"J'en peux plus...Ca fait presque un an, imagine...Il n'y a rien de nouveau, ni travaux ni proposition, il n'y a rien qui bouge", s'exaspère Faten, jeune femme dont l'immeuble, proche de la préfecture, a été évacué fin novembre suite à un arrêté de péril faisant notamment état d'"infiltrations importantes".
Quelques semaines plus tôt, le 5 novembre 2018, dans le quartier Noailles, poumon populaire à deux pas du Vieux Port, deux bâtiments de la rue d'Aubagne s'effondraient causant la mort de huit personnes. Ce drame avait déclenché l'évacuation en urgence de plusieurs centaines de logements et mis au jour le problème de l'habitat insalubre dans la cité phocéenne.
Au total, 2.528 personnes ont été évacuées et quelque 700 personnes sont toujours prises en charge et hébergées par la Ville, selon le dernier recensement de la municipalité. Les autres ont trouvé une solution de relogement ou réintégré leur appartement.
Faten qui est toujours dans l'attente d'une solution pérenne vit avec ses trois enfants dans une chambre d'hôtel. "J'ai un petit de 20 mois, il n'arrive plus à dormir. Et l'autre, 5 ans, est asthmatique. Comment on va faire ? Ils sont pas bien", confie-t-elle. Emue, elle raconte un quotidien devenu "trop fatiguant".
Après "l'état de sidération" lié aux départs souvent précipités, "plus le temps passe, plus les effets du traumatisme se font ressentir: les gens sont dans une perte de repères totale, ils sont dans des états de procrastination, avec parfois un état dépressif ou une perte de sommeil", explique Pierre Legendarme, psychologue et président de l'association Santé sans frontière qui propose des consultations aux délogés.
"Quand on n'est pas chez soi, qu'on est dans un hôtel, qu'on ne sait pas si on va pouvoir rentrer, on est dans un état épouvantable. On n'a plus ses habitudes, on n'a plus ses repères", témoigne Jean, 57 ans, qui a réintégré son logement, rue d'Aubagne, après cinq semaines sans pouvoir y mettre les pieds.

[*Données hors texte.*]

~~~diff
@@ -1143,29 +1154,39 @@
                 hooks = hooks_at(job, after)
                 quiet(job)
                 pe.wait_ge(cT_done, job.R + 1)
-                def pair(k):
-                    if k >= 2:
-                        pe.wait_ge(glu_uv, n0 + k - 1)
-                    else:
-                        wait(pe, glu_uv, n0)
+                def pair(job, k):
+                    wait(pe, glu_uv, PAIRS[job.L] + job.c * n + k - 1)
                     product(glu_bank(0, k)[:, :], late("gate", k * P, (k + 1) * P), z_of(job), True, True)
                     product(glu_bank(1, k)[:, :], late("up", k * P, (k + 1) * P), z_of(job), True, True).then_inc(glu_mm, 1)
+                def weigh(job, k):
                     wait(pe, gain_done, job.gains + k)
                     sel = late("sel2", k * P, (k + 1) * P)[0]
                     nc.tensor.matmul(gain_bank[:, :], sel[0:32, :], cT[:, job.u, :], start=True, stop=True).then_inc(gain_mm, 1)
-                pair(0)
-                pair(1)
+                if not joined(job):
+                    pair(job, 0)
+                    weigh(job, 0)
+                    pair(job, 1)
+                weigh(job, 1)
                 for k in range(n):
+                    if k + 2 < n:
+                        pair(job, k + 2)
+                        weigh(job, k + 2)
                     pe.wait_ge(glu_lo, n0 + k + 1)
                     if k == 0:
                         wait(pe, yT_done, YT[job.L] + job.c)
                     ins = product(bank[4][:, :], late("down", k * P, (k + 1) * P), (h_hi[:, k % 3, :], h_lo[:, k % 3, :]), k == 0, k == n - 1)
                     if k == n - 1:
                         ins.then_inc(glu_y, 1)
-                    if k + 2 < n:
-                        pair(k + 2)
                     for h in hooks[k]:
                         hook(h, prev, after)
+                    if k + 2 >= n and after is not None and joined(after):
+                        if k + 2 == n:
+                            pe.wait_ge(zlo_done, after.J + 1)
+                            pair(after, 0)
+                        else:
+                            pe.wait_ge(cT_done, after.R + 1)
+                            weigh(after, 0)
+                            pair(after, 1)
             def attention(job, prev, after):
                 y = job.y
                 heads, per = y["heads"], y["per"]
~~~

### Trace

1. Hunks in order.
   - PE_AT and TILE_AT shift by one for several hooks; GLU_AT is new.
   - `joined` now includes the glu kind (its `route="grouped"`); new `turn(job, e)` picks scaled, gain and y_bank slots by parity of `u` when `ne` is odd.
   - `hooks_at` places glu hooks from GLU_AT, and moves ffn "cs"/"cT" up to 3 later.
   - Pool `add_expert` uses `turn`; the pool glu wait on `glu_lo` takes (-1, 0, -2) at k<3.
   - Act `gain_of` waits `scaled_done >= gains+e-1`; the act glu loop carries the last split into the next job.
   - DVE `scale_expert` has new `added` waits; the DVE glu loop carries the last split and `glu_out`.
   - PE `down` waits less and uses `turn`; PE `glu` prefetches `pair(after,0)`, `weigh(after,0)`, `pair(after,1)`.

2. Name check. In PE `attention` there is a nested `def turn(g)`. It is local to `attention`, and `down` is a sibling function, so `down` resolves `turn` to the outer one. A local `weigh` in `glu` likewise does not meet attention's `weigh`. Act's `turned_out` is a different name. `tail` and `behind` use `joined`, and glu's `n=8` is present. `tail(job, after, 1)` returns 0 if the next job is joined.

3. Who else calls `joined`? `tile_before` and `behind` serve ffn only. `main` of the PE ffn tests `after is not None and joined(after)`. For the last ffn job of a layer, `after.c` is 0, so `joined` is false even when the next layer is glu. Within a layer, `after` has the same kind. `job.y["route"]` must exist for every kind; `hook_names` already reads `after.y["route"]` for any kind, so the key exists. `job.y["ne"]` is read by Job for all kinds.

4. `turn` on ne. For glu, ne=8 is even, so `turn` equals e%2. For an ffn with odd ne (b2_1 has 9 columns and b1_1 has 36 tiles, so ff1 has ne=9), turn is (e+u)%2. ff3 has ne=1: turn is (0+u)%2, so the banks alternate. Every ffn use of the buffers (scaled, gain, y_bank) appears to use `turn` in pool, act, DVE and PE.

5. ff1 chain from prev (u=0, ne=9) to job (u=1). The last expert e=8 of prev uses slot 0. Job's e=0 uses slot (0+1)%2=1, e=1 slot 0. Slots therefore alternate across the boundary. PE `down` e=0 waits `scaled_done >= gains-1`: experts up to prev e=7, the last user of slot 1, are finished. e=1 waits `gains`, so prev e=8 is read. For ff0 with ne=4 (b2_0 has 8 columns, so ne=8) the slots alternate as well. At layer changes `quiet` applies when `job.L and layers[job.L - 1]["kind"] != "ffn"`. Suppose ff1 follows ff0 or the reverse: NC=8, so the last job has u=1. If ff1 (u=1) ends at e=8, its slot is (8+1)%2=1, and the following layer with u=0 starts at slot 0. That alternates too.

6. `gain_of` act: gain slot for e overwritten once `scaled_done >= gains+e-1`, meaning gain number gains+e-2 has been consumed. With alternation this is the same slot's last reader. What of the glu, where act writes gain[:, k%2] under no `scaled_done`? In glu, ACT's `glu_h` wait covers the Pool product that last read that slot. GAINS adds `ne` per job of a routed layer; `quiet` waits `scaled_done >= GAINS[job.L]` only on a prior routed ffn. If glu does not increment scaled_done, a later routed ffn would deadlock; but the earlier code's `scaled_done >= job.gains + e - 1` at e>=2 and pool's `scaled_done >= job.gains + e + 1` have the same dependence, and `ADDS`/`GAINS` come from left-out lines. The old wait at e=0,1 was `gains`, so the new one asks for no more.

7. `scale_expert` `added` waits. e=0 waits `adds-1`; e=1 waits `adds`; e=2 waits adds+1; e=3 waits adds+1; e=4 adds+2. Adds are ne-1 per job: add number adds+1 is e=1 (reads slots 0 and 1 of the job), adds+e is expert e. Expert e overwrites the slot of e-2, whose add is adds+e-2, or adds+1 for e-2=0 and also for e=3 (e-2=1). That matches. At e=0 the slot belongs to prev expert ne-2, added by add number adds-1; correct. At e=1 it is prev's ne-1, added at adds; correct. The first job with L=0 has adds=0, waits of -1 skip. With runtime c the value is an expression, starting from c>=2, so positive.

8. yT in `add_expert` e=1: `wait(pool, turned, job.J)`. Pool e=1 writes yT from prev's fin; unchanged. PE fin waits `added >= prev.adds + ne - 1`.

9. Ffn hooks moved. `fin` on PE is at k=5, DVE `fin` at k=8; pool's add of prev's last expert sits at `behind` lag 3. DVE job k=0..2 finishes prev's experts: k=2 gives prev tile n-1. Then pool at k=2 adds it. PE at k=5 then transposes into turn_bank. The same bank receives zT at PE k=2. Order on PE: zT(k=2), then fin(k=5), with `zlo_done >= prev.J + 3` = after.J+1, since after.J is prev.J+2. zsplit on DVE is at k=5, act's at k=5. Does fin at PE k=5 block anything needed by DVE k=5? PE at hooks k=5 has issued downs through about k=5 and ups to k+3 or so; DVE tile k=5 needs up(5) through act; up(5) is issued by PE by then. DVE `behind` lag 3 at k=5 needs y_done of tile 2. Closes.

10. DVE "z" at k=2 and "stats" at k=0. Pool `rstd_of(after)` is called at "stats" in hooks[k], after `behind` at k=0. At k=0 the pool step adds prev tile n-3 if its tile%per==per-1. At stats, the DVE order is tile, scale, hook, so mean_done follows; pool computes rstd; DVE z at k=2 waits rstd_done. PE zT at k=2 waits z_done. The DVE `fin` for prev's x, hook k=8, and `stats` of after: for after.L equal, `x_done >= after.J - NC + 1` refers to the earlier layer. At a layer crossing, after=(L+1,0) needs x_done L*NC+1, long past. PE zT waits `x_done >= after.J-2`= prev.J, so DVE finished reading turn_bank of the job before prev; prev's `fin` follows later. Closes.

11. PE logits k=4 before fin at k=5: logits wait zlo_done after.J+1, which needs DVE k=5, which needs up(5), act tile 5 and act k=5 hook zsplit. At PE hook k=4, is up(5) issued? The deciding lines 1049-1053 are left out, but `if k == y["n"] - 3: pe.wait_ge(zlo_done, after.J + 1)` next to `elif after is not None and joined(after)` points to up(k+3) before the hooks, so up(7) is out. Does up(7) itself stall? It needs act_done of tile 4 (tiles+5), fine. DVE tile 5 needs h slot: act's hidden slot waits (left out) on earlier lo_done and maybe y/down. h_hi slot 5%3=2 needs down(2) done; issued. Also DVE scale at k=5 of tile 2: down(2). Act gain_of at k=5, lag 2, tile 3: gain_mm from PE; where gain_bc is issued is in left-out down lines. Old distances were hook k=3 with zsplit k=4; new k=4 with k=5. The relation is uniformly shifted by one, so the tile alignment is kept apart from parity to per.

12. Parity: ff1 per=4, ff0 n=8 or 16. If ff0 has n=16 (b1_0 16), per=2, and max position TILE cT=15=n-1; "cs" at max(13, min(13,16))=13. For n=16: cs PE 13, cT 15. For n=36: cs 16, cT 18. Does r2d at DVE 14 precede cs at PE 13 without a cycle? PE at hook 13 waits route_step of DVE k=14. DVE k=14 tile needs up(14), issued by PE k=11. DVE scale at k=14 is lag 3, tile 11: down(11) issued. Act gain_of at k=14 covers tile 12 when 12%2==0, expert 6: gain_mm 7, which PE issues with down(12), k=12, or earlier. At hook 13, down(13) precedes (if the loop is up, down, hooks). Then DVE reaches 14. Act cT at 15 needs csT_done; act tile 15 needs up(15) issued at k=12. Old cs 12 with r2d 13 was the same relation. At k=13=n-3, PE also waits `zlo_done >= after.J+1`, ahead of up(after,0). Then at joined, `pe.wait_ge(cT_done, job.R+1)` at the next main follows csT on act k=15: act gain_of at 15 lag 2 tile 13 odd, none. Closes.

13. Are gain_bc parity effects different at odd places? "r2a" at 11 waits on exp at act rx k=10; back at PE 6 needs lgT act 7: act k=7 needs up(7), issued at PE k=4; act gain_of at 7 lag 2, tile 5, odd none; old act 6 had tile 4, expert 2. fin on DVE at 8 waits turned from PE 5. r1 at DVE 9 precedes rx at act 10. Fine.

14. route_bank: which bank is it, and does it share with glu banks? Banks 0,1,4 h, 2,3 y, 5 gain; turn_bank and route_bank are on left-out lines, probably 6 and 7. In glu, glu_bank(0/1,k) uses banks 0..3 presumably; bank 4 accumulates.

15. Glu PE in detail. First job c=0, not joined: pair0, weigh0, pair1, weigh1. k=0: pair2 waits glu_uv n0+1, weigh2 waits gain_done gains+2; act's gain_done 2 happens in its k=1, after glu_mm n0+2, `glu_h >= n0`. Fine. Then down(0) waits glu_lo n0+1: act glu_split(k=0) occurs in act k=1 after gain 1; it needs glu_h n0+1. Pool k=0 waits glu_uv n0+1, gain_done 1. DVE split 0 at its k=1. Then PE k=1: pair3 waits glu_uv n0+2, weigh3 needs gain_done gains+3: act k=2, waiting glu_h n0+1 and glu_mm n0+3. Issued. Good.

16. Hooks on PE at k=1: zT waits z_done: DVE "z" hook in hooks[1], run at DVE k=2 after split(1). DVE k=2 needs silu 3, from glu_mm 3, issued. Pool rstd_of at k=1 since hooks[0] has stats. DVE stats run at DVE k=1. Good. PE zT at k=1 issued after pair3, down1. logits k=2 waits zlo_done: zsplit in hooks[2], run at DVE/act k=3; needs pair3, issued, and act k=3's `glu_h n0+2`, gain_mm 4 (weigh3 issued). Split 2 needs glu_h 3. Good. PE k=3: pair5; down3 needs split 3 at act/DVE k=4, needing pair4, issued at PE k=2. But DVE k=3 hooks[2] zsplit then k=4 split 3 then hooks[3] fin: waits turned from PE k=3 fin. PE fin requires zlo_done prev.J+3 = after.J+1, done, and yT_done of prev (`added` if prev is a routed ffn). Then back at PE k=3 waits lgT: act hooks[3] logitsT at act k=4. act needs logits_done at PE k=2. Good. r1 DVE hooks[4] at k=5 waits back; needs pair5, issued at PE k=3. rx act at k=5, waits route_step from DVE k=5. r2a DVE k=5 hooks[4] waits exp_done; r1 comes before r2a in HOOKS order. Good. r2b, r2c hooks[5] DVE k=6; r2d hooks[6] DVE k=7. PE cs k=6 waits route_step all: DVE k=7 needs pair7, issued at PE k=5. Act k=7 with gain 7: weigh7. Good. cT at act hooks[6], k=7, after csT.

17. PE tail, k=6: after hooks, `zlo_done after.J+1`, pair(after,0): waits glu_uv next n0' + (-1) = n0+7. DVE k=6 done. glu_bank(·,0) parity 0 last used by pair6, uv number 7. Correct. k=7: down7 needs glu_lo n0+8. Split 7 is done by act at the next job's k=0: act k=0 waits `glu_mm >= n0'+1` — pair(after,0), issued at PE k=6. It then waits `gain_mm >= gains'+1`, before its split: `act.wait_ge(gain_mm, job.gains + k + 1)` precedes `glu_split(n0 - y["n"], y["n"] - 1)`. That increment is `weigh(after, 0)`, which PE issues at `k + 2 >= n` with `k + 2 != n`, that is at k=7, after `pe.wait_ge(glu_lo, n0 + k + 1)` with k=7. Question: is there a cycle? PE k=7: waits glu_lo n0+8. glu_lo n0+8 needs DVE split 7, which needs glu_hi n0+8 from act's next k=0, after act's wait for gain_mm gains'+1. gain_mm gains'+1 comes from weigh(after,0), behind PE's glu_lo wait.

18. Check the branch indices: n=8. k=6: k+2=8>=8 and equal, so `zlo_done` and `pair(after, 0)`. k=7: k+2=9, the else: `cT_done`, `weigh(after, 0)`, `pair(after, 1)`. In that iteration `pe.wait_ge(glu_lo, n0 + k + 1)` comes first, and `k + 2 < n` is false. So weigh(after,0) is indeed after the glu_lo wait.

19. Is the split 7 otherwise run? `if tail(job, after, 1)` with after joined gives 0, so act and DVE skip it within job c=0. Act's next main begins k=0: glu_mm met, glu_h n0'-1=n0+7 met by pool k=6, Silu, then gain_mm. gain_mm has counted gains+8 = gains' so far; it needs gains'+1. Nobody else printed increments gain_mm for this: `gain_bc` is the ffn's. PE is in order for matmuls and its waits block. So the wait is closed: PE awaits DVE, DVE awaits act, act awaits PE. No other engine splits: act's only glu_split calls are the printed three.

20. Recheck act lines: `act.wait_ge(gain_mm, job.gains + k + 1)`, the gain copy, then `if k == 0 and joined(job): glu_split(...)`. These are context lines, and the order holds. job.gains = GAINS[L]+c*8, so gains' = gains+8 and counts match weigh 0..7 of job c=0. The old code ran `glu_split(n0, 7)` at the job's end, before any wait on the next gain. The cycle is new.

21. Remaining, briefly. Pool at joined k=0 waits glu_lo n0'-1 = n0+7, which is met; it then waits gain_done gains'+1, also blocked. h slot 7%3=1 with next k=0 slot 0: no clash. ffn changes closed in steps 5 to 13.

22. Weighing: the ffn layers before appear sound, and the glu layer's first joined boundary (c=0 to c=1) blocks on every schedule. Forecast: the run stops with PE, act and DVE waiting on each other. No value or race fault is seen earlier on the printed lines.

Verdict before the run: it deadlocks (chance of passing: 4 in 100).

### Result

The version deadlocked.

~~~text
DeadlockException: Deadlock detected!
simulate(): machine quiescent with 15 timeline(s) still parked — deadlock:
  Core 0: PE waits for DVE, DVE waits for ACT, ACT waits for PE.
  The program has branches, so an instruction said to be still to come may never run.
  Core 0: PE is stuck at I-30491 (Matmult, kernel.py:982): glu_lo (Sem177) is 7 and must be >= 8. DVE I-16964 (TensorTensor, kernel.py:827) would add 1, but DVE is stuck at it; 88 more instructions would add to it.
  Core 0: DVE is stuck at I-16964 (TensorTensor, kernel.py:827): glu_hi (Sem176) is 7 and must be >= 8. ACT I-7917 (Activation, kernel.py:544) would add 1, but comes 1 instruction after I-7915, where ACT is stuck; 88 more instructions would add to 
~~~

Quitter son lieu de vie, dans l'urgence et sans visibilité, peut provoquer chez les personnes évacuées "un effondrement psychologique", en particulier chez les enfants, "extrêmement éprouvés" et en proie à des "douleurs muettes", assure M. Legendarme, qui précise que les voisins peuvent être impactés indirectement.
Adapter l'accompagnement
Devant les portes de l'Espace d'accueil des personnes évacuées, Gloria Kahloul, 59 ans, elle aussi délogée, pose à ses pieds le sac de courses dans lequel elle transporte sa liasse de documents administratifs.
"La santé n'est pas bien, je pense à beaucoup de choses. Je ne sais pas ce qu'il va se passer", souffle cette habitante, dont le mari est diabétique.
Après quatre mois à l'hôtel, elle a dormi "à droite, à gauche". Un logement provisoire vient de lui être proposé, en attendant mieux.
Aux yeux de Pierre Legendarme, les délogés doivent être "reconnus comme victimes" au titre des préjudices matériel et moral, car le traumatisme de l'évacuation, ajouté au périple administratif, "peut rendre fou".
De son côté, la Ville assure qu'un "suivi psychologique, social, juridique et sanitaire a été proposé". Une prise en charge insuffisante aux yeux des collectifs de bénévoles toujours investis sur le terrain.
Une cellule d'urgence médico-psychologique avait été activée par le SAMU après le drame rue d'Aubagne. Depuis le 1er mars, elle a été remplacée par un dispositif plus adapté pour répondre à "une situation inédite" par sa durée et le nombre de personnes touchées, indique l'Agence régionale de santé des Bouches-du-Rhône.
Des professionnels de santé - psychiatres, psychologues, infirmiers - se déplacent jusqu'au domicile provisoire des délogés pour voir s'ils ont besoin d'un accompagnement.
"L'objectif est s'assurer que les gens prennent en compte le volet psychologique de ce qu'ils viennent de vivre ou ce qu'ils sont encore en train de vivre", explique Anne-Laure Vautier, déléguée départementale adjointe à l'ARS.